许翘坐水泥做的兵乓球台上,晃着双腿,一边看夜景,一边喝啤酒,是方才经过便利店她给买的,问顾西沉,“你妈为什么这样对你啊?”
难道,你不是她亲生的就不姓顾了吗?
那也太没人性了。
顾西沉坐地上,头轻靠着许翘垂下的那条腿,偏过脸咬了一口她白嫩的小腿肚,都这种时候了,还色欲薰心,挑眉诱惑道:“做吗?”
“……”
要不是穿了鞋,许翘一定踩他脸一脚。
“说。拜托拜托,顾西沉,你有什么不开心的事情都可以告诉我的。”许翘跳下球台,跪在男生身边,祈求的姿势,非得撬开这家伙的嘴不可。
“没什么好说的。”
顾西沉拿过许翘喝过的啤酒罐,仰头喝一口,“自愿的。”
上回舞会之后。
顾肖淑提出要带他去纽约。
“你要去海外念书?”
许翘惊了,她果然什么都不知道。
顾西沉点头。
他拒绝了母亲的提议,用赌约交换,如果能考到全校前十,就不用走。否则乖乖听话,跟父母去纽约。
“为什么不跟我们说呢?”
许翘不明白,就算她帮不上忙,连唐乐瑶、秦尚也帮不上忙吗?
顾西沉笑。摸了摸许翘的头,“说过了。我是自愿的。”
一无所有的一个人,究竟能走到哪一步?
没有钱、没有家世的助力,顾西沉这个名字就没有意义了吗?想知道这个。
许翘懵懵懂懂,好像有些懂了他的意思,只是……
“那我真的没有什么能帮你的地方了吗?”
可以帮你买吃的。
可以跟你聊天。
可以陪你复习功课。
许翘脑子里想了很多,但顾西沉捏着她下巴,话不多说吻上去:“有啊。”
“做吧。”
……
*
中午自习的时候,顾西沉就他妈想跟许翘做爱了。
现在她校服掀开横躺在简陋木架床上,脏兮兮的墙面贴满杂志才不至于掉落秽物,床顶搭张蚊帐,水泥地板角落雨渍发霉,周遭环境穷酸落魄更衬得床上的玉人风情娇艳。

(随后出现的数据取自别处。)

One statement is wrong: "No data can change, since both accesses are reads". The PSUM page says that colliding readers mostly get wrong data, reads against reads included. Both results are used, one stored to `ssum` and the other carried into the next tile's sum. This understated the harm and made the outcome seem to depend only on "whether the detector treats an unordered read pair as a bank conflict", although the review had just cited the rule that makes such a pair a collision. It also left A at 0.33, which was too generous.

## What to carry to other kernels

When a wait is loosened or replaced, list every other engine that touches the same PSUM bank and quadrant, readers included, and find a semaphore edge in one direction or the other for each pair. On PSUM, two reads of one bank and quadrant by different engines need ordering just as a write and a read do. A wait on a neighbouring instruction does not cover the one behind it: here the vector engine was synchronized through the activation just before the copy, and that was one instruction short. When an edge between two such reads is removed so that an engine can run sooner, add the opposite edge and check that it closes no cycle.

少女樱红的两颗乳头硬了,他隔着蕾丝乳罩含奶子一遍遍的舔,大手伸进裙子,扒开内裤长指直直抠进紧闭的阴道口,凶蛮闯入,曲起指尖四处寻找敏感点。
“疼……”许翘嘤嘤喊了声疼,甬道没出水儿,涩涩酸酸的,包裹的软肉推挤异物,“慢慢点。”
顾西沉慢不了。
闻见许翘周身奶香以及下体的尿骚味,性欲愈加高涨,眸中染了血丝,勃起的性器恨不得立刻就插入,干死她。
过度紧张或是太久没性爱。
许翘一直不出水,脱了她裙子,顾西沉掰开细白的两条腿,盯着她光洁的屄口,想也不想地咬了上去,舌头灵活地在阴蒂打转,齿尖摩擦着花瓣,耐心给她舔弄。
“呃。”
许翘曲起膝盖,拱起下身,抑制不住地颤抖。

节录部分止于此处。